The patch titled
Subject: mm/memfd: Use strncpy_from_user() to read memfd name
has been added to the -mm mm-unstable branch. Its filename is
mm-memfd-use-strncpy_from_user-to-read-memfd-name.patch
This patch will shortly appear at
https://git.kernel.org/pub/scm/linux/kernel/git/akpm/25-new.git/tree/patches/mm-memfd-use-strncpy_from_user-to-read-memfd-name.patch
This patch will later appear in the mm-unstable branch at
git://git.kernel.org/pub/scm/linux/kernel/git/akpm/mm
Before you just go and hit "reply", please:
a) Consider who else should be cc'ed
b) Prefer to cc a suitable mailing list as well
c) Ideally: find the original patch on the mailing list and do a
reply-to-all to that, adding suitable additional cc's
*** Remember to use Documentation/process/submit-checklist.rst when testing your code ***
The -mm tree is included into linux-next via the mm-everything
branch at git://git.kernel.org/pub/scm/linux/kernel/git/akpm/mm
and is updated there every 2-3 working days
------------------------------------------------------
From: "Isaac J. Manjarres" <isaacmanjarres@xxxxxxxxxx>
Subject: mm/memfd: Use strncpy_from_user() to read memfd name
Date: Fri, 10 Jan 2025 08:59:00 -0800
The existing logic uses strnlen_user() to calculate the length of the
memfd name from userspace and then copies the string into a buffer using
copy_from_user().
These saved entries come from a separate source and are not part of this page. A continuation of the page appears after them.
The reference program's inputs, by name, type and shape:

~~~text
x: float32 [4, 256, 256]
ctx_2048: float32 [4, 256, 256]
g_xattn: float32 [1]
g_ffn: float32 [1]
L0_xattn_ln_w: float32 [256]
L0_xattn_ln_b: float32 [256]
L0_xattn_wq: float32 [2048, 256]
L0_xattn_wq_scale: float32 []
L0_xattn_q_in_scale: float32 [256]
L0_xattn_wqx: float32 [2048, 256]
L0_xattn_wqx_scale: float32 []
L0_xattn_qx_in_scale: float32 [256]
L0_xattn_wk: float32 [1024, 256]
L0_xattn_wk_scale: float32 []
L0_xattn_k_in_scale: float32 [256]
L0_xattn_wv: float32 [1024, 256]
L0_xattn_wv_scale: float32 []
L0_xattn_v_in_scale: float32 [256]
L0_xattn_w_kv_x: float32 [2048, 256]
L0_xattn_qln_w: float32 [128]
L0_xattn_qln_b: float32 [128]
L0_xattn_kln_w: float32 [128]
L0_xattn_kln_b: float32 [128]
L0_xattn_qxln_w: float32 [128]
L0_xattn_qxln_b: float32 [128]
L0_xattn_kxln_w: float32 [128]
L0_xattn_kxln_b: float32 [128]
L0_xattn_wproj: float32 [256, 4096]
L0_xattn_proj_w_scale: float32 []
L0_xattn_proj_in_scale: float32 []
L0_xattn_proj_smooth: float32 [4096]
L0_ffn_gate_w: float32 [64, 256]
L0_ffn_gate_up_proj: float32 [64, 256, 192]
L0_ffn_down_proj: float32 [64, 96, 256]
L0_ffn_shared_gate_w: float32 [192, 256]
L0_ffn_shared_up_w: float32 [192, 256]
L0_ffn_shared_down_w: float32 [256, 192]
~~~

This is error-prone, as the string length could have
changed between the time when it was calculated and when the string was
copied. The existing logic handles this by ensuring that the last byte in
the buffer is the terminating zero.
This handling is contrived and can better be handled by using
strncpy_from_user(), which gets the length of the string and copies it in
one shot. Therefore, simplify the logic for copying the memfd name by
using strncpy_from_user().
No functional change.
Link: https://lkml.kernel.org/r/20250110165904.3437374-3-isaacmanjarres@xxxxxxxxxx
Signed-off-by: Isaac J. Manjarres <isaacmanjarres@xxxxxxxxxx>
Reviewed-by: Alice Ryhl <aliceryhl@xxxxxxxxxx>
Reviewed-by: Lorenzo Stoakes <lorenzo.stoakes@xxxxxxxxxx>
Cc: John Stultz <jstultz@xxxxxxxxxx>
Cc: Kalesh Singh <kaleshsingh@xxxxxxxxxx>
Cc: Suren Baghdasaryan <surenb@xxxxxxxxxx>
Signed-off-by: Andrew Morton <akpm@xxxxxxxxxxxxxxxxxxxx>
---
mm/memfd.c | 20 ++++++--------------
1 file changed, 6 insertions(+), 14 deletions(-)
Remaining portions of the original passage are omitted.